ニトリの今年度の目標の一つは、値下げで客数を増やすことだ(記者撮影)

今年4月に一時1ドル=160円台と歴史的な水準に達したドル円相場。足元でも157円付近の水準で推移している。多くの商品を輸入・販売する小売業にとって、円安は直接コスト増につながる重要な要素だ。

「100年に1回あるかないか、ありとあらゆるピンチだった。今回はどうしようもない」――。原材料高や超円安、特需の反動も重なる事業環境に、ニトリホールディングスの似鳥昭雄会長も白旗を揚げた。

ニトリの前2024年3月期決算は、売上高が前期比5.5%減の8957億円、営業利益は同8.8%減の1277億円と減収減益だった。ニトリは小売業界を代表する優良企業の一社。36期連続の増収増益と成長を続けてきたが、ついに記録が途絶える結果となった。


円安の影響でコストが膨らむ

ニトリは業界の中でも高い収益性を誇り、商品の9割を中国やベトナム、タイなどの海外で生産し、輸入するモデルで成長してきた。それゆえに、円安の影響は想定以上の大打撃となった。

ニトリの場合、対ドルで1円円安に振れると利益で約20億円のマイナス影響がある。前期は仕入れにかかる為替レートが1ドル=132円23銭から146円60銭へ円安が進行し、380億円のマイナス影響が発生した。

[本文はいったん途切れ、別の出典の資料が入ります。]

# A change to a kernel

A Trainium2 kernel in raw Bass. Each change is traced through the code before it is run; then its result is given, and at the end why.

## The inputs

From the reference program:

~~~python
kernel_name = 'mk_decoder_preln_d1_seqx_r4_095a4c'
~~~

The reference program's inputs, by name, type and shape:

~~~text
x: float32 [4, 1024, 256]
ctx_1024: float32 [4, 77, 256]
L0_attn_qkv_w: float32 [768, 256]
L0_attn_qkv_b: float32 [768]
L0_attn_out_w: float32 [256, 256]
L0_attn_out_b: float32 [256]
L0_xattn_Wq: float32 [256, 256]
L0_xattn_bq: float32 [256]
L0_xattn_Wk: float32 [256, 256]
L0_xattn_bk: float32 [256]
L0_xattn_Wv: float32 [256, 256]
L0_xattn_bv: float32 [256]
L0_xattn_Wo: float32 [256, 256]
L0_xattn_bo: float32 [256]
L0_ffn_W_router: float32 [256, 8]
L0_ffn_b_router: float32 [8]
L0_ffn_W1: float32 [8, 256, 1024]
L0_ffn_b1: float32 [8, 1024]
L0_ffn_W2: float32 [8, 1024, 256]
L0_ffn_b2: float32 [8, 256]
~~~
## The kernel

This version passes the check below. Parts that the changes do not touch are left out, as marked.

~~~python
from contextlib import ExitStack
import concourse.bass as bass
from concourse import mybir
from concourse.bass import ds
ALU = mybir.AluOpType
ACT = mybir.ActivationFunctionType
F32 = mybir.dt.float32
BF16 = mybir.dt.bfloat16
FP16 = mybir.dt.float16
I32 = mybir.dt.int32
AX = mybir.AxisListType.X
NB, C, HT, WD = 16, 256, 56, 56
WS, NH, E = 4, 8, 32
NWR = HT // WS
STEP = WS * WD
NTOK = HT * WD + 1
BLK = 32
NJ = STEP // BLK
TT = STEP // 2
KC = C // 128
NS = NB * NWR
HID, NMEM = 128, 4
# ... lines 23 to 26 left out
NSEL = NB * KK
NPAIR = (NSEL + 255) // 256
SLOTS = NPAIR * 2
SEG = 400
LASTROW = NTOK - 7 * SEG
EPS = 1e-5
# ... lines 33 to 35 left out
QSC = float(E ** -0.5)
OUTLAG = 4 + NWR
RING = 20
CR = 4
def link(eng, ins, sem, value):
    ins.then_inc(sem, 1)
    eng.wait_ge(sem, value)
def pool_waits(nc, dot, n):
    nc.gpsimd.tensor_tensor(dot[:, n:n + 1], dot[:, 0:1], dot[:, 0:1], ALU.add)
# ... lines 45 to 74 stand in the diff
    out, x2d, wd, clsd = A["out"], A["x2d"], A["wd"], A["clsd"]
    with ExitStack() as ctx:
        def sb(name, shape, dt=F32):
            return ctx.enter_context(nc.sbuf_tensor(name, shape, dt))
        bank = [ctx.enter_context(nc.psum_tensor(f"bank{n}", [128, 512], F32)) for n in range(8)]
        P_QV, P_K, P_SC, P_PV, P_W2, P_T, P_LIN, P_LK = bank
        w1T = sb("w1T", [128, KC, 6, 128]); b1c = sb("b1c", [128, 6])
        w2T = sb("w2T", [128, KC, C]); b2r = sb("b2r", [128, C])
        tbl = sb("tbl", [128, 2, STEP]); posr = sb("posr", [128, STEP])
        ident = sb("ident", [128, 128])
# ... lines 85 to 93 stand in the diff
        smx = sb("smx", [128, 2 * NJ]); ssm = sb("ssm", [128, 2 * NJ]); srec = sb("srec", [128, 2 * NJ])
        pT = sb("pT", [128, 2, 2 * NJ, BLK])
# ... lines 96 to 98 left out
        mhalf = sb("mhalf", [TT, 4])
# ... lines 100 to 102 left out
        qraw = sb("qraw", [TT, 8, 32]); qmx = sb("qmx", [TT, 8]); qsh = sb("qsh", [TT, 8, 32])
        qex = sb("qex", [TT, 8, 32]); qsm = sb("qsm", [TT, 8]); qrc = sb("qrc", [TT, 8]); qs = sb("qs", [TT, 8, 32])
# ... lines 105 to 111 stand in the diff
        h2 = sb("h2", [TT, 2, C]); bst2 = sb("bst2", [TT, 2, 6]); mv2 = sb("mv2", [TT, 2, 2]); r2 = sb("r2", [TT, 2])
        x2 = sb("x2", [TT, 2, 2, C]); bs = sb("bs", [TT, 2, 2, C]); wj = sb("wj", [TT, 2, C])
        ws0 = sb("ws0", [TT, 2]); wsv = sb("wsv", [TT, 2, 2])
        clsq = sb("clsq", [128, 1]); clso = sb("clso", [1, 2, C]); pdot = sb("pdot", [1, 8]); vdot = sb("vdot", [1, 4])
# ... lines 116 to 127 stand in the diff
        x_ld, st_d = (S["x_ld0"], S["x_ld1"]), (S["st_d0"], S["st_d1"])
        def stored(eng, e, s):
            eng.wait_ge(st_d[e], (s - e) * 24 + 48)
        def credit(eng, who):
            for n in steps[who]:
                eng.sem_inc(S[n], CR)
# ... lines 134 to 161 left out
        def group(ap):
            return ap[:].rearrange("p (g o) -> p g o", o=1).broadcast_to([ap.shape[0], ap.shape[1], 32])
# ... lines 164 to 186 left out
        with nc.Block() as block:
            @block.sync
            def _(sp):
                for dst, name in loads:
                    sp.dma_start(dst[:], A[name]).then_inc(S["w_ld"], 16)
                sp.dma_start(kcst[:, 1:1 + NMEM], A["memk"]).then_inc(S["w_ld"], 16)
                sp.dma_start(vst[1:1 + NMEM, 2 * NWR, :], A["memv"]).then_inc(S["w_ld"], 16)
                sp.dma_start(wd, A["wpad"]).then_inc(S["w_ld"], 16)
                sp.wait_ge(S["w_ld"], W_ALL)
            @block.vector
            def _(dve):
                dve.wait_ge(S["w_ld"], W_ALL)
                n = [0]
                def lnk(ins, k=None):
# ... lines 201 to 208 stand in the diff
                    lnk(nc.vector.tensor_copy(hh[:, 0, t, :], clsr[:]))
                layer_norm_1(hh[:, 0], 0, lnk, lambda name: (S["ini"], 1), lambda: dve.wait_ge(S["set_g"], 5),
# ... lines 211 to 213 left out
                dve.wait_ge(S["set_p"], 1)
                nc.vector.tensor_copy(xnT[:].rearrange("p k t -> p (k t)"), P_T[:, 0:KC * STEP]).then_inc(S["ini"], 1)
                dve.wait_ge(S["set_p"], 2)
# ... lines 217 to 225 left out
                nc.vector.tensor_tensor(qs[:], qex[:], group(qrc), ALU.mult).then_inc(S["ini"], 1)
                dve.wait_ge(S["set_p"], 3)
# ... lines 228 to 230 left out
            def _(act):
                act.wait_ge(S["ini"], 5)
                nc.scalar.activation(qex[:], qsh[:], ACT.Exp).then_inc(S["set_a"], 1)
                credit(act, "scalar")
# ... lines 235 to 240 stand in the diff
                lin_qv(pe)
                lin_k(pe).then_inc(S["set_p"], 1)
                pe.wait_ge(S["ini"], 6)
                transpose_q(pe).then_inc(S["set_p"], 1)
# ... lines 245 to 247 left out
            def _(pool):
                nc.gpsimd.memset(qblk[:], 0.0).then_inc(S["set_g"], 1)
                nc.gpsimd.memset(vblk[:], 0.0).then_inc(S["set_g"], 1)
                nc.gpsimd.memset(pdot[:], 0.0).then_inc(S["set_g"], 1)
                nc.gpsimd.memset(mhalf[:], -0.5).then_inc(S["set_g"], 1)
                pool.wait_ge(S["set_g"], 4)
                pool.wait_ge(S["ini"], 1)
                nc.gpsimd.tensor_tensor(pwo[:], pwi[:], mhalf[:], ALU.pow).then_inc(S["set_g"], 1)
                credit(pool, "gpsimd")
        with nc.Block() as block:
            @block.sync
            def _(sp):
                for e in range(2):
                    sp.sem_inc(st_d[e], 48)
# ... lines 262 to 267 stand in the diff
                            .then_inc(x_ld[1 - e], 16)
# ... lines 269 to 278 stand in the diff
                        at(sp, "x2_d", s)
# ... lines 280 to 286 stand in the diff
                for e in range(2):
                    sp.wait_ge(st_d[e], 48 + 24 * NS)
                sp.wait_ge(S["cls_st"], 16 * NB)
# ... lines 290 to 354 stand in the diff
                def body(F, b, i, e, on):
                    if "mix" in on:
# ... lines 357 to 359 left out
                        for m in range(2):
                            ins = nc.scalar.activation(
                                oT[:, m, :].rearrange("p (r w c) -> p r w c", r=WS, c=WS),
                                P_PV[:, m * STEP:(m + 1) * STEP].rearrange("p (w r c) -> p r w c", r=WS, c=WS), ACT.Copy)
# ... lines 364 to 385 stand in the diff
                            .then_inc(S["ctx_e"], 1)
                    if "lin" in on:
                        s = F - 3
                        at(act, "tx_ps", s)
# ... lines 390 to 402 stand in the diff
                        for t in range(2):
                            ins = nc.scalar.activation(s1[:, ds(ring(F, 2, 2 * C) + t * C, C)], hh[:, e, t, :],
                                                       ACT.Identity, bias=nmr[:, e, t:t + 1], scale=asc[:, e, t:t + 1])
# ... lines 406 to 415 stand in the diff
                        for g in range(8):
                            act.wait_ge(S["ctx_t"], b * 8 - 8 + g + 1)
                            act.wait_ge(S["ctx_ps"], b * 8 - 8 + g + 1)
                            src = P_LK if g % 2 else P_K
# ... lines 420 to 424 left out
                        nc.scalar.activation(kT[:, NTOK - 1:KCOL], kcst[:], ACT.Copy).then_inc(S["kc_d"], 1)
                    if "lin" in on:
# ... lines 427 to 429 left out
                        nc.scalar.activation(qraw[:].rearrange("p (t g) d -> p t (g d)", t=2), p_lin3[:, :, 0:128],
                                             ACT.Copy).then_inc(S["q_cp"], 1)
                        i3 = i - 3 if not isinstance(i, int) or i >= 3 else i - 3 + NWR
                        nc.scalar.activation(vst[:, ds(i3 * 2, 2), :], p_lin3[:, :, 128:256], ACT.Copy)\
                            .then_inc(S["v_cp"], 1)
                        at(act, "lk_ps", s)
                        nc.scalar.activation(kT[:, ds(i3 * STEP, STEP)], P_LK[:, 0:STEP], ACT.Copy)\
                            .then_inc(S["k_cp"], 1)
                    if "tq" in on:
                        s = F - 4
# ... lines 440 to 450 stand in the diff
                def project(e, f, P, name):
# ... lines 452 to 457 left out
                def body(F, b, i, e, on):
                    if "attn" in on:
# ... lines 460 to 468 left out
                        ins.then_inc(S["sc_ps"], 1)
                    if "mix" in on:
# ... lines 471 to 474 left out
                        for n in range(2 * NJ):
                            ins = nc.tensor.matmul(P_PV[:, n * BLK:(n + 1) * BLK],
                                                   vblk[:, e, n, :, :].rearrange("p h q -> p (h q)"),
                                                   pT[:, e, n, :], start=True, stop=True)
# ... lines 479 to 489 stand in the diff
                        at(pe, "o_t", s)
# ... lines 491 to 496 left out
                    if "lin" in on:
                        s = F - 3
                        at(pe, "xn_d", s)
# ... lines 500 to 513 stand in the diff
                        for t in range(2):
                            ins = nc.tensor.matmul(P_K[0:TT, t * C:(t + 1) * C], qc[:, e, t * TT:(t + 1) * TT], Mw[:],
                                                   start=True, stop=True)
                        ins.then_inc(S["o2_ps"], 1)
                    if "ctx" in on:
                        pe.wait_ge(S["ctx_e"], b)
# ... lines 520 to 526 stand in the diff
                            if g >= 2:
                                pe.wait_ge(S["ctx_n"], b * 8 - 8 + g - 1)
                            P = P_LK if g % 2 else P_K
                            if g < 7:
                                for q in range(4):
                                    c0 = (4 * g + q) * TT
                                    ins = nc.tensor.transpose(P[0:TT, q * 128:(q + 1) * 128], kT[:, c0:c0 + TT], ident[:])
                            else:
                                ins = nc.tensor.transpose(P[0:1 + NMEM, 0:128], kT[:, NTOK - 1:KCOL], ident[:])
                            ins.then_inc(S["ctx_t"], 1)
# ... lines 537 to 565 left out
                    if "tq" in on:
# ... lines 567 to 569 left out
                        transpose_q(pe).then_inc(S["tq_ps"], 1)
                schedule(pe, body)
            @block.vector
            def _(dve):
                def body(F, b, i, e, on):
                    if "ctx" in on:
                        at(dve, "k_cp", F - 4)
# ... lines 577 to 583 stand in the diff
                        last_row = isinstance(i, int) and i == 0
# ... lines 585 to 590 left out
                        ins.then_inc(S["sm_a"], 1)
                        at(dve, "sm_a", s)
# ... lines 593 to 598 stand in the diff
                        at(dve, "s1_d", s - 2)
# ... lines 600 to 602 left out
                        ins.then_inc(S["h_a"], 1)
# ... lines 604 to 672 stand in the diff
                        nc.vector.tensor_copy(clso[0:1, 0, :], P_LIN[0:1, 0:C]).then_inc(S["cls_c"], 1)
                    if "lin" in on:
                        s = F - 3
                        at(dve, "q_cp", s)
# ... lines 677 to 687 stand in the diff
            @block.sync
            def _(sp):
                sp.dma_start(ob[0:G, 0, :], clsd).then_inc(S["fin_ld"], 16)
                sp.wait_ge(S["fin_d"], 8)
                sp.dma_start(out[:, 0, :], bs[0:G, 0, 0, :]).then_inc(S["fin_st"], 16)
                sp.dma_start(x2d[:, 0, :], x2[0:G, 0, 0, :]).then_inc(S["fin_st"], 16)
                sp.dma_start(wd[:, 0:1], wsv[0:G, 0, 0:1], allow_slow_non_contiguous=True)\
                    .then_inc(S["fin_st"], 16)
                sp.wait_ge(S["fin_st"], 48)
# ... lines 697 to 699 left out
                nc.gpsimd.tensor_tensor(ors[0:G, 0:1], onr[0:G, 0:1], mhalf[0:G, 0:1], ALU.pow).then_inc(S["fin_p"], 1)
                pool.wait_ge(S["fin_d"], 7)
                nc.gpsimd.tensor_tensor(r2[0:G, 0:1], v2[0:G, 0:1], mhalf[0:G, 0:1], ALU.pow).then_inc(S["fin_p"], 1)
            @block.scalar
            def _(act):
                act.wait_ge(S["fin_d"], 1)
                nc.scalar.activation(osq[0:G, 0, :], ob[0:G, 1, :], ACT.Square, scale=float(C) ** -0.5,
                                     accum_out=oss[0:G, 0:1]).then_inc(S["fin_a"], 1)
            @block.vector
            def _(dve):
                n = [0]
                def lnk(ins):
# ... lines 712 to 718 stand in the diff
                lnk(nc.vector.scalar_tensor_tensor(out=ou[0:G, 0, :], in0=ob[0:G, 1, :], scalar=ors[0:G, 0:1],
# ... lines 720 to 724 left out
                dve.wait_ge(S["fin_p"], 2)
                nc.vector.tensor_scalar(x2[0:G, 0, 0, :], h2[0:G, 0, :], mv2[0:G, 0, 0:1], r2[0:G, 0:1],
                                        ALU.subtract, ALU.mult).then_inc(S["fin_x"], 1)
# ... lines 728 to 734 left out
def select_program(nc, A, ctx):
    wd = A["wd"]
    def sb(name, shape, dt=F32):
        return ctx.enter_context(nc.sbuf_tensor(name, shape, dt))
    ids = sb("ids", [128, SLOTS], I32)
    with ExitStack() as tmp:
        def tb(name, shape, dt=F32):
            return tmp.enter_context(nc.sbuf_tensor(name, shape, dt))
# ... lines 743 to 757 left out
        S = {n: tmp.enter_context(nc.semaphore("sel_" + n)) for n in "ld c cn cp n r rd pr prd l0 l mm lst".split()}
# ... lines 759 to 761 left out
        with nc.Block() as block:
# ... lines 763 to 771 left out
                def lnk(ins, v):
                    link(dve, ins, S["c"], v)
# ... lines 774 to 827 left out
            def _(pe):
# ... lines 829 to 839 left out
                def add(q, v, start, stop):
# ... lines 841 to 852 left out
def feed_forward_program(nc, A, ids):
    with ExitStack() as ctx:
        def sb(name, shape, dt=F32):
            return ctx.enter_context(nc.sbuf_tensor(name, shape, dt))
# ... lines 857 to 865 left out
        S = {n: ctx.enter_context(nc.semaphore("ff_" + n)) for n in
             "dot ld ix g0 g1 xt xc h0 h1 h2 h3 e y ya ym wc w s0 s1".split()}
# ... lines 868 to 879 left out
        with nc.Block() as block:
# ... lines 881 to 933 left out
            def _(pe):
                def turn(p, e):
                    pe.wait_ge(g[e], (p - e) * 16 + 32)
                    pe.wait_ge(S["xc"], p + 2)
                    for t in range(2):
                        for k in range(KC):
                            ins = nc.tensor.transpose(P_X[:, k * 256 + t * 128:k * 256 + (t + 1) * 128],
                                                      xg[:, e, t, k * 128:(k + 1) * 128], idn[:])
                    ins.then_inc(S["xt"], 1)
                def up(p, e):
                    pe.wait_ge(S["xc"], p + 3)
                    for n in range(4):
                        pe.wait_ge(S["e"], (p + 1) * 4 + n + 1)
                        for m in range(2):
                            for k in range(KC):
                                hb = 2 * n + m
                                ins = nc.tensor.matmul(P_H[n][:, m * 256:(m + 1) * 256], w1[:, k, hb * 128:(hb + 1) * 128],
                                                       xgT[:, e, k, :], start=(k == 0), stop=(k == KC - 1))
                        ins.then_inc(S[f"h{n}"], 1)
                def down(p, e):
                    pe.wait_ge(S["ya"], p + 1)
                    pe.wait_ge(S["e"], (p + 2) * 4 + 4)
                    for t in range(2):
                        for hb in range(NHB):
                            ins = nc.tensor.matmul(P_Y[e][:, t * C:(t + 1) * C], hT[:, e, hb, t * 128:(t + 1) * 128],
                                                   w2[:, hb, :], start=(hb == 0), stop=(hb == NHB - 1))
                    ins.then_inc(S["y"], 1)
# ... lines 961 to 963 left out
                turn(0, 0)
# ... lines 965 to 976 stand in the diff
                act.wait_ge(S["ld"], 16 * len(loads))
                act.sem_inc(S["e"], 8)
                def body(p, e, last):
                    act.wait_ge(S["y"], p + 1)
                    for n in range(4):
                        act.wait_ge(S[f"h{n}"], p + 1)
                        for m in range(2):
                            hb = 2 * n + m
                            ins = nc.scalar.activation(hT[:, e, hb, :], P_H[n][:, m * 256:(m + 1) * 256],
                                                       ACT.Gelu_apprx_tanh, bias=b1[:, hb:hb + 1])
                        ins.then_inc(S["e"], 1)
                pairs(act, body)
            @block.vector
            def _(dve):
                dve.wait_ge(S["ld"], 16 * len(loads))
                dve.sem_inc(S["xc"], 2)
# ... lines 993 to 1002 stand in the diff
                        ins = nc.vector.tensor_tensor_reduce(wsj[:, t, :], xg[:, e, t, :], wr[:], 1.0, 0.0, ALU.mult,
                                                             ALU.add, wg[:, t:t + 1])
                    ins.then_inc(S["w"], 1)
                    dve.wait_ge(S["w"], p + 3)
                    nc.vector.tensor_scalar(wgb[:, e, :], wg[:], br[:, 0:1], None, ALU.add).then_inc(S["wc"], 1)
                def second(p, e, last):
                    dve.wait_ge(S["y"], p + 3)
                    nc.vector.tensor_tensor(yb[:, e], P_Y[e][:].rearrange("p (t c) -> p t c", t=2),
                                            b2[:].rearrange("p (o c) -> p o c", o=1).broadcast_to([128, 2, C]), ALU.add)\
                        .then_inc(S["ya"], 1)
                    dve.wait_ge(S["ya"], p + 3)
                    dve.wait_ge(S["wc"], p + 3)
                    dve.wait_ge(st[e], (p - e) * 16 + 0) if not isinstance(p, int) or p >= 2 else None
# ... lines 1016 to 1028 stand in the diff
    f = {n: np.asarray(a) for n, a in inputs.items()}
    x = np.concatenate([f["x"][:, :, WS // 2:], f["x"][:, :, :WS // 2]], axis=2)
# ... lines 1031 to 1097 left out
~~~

似鳥会長は「今年、来年を見てほしい。期待に応えていく」と意気込む。円安でも利益成長を達成できるか(記者撮影)

対策として半数近い商品の入れ替えも実行したものの、コロナ禍の巣ごもり特需の反動も重なり、増収増益の記録がストップしてしまった。

今2025年3月期は売上高が前期比7.2%増の9600億円、営業利益は同1.5%増の1296億円と小幅に回復する計画だ。為替レートは1ドル=150円を前提に置いている。

今期は値下げによる客数の回復を狙っていく。似鳥会長は「こういう時代は安くしないとだめだ。特に去年の暮れから(値下げを)始めた。今年も継続していきたい」と意気込む。

一方で、似鳥会長は1ドル=160円を前提とした商品開発の方針も明らかにしている。原材料と生産地を見直し、仕入れ高を抑えながら、商品に磨きをかけていく。

具体的には、質感や美しさを重視した商品など高価格帯の商品を投入する。例えばカーテンは、生地をプリントではなく織って模様を形成した高級感のある商品を開発。従来の2900〜3900円よりも高い、7900〜9900円の価格帯で投入する。

すでに店舗で実験的に販売しており「意外と売れる」(似鳥会長)ため、これから本格的に販売を広げる考えだ。

円安に悩むのはニトリだけではない。100円ショップも、従来は100円で実現できた品ぞろえを見直さざるをえない状況だ。業界第2位、セリアの河合映治社長は「当社は傘を長年扱ってきたが、(利益を確保できる)原価に収まらなくてやめた」と語る。

100円以上の商品を扱う競合他社もあるが、セリアは100円の商品に特化して展開している。そのため、前期は1ドル=150円のレートに対応した商品へ、1年かけて入れ替えを進めた。

「第4四半期(2024年1〜3月)は前年同期に比べて粗利率が改善した。1年かけてようやく改善の効果が表れてきた」(河合社長)。円安への対応は、一朝一夕に進むものではなさそうだ。

消費者の節約需要をつかめるか

一方、100円以上の商品を扱う会社も苦しい。「ワッツ」「ミーツ」などを展開するワッツの平岡史生社長はこう打ち明ける。

「商品を作るための仕入れも、原価も高くなり…。無理矢理100円でやろうとすると、粗利益率を減らさざるを得ない。経営として(100円の商品は)一定量以上はできない」

100円以上の商品に対して消費者の抵抗感がなくなり、ニーズが出てきたという見方もあるが、商品開発上の問題はやはり大きいようだ。

あらゆる商品の値上げが相次ぎ、消費者の節約志向は高まっている。「お、ねだん以上。」を掲げるニトリも、100円ショップにも商機はある。厳しい仕入れ環境の中で、どのように商品を開発し、集客増につなげるのか。超円安の試練は、小売業としての腕の見せどころだ。